Right after the services I said to Sheriff Charleston, “I’ve interviewed six of the ten men who went hunting. Nothing there. Not a glimmer. Four to go, and I’ll do it, but I won’t get anything.”
Seated behind his desk, he listened with what seemed impatience, as if obliged to hear me out. Then he said with uncommon brusqueness, “We’re just festering. Chasing our tails. Marching up the hill and down again. Running fast in the same spot.”

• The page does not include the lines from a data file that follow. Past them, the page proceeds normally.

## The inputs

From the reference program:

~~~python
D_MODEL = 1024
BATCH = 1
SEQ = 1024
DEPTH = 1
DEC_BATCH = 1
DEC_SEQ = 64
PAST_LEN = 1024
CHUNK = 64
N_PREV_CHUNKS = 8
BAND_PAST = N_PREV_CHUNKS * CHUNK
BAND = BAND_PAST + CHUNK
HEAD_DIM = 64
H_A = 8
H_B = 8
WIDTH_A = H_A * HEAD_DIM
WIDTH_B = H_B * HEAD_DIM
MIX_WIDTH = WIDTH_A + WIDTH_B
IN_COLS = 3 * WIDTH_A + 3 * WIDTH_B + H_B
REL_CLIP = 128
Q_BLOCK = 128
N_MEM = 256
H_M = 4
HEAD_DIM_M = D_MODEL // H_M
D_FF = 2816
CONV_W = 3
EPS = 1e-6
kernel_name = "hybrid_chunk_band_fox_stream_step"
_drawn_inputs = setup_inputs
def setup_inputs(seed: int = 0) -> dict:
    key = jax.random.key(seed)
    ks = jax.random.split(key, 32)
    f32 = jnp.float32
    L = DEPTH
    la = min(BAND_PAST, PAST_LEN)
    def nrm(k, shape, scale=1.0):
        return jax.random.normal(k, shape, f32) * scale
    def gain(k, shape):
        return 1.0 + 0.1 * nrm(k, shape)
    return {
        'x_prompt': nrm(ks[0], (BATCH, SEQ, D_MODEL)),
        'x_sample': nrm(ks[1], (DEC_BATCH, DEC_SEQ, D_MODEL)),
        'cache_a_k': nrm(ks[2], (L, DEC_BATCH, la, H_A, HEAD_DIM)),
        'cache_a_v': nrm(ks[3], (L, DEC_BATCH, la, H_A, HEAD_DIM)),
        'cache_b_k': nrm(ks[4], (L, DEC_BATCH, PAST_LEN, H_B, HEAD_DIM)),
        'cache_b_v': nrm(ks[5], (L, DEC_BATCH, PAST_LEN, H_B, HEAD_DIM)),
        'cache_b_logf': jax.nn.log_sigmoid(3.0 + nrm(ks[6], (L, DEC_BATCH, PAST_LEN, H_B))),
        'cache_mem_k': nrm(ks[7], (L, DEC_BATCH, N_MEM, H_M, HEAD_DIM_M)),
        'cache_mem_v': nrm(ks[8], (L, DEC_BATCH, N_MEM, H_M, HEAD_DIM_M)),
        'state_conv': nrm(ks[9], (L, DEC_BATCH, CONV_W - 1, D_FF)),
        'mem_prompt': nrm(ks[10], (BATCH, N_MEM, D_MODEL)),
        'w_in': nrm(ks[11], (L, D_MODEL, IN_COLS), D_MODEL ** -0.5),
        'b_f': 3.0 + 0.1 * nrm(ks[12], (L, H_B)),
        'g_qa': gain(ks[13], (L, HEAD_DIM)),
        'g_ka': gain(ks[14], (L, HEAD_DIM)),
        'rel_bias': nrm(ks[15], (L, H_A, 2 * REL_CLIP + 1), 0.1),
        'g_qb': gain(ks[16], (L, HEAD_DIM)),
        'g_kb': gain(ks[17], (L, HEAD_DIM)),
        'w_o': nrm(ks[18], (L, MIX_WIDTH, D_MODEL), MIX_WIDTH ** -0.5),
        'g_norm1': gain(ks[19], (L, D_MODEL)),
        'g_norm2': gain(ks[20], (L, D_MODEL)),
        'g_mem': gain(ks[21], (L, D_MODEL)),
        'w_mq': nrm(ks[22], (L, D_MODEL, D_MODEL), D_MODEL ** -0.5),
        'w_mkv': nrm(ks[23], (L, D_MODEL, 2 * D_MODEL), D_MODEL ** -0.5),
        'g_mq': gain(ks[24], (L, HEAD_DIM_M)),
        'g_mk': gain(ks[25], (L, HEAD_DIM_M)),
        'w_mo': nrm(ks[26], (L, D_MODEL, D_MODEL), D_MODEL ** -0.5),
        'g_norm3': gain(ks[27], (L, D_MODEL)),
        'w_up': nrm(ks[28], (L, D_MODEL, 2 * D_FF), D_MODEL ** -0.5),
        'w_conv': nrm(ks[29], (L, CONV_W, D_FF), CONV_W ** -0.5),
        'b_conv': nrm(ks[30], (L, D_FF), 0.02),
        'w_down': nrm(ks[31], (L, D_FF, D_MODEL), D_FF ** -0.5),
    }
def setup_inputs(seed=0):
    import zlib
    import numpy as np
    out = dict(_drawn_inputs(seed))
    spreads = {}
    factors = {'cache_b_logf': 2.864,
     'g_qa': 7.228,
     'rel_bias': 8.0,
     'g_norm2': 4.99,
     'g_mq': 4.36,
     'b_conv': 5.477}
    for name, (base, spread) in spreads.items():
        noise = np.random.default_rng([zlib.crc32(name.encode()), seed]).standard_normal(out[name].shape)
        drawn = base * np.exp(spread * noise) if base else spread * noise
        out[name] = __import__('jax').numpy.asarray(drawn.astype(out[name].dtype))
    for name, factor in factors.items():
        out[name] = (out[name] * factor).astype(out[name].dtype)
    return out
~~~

“Yes, sir,” I answered, trying to lighten his mood. “I get the idea through the mixed metaphors.”
He didn’t smile. He said, “Any damn thing is better than fester. Let’s have a drink or a beer and let the world wag.”
“If you say so. Where?”
“The Chicken Shack. That suits the mood, and a friendly visit won’t hurt us.”
We climbed into his Special. On arrival, with the engine turned off, we could hear the juke box inside the place. When we entered, the sound stunned us. For a minute we stood by the door, letting our ears deaden while we looked around. A half-dozen customers, not known to me by name, were working on drinks at bar or table. Ves Eaton was behind the counter. I shouted for a whiskey and a beer. Eaton seemed friendly enough. The customers appeared curious, not hostile. I took the drinks to a table, and Charleston and I endured the racket.
Presently the music came to an end, and humans could communicate without lip-reading. His glass of whiskey half-raised, Charleston shook his head slowly and said, “Who said the world ends with a whimper? It ends with a blast, jungle drums beating, jungle voices crying out bloody murder.”
“Yes, sir,” I answered. “If this place wasn’t walled in, the courthouse could dance to hard rock.”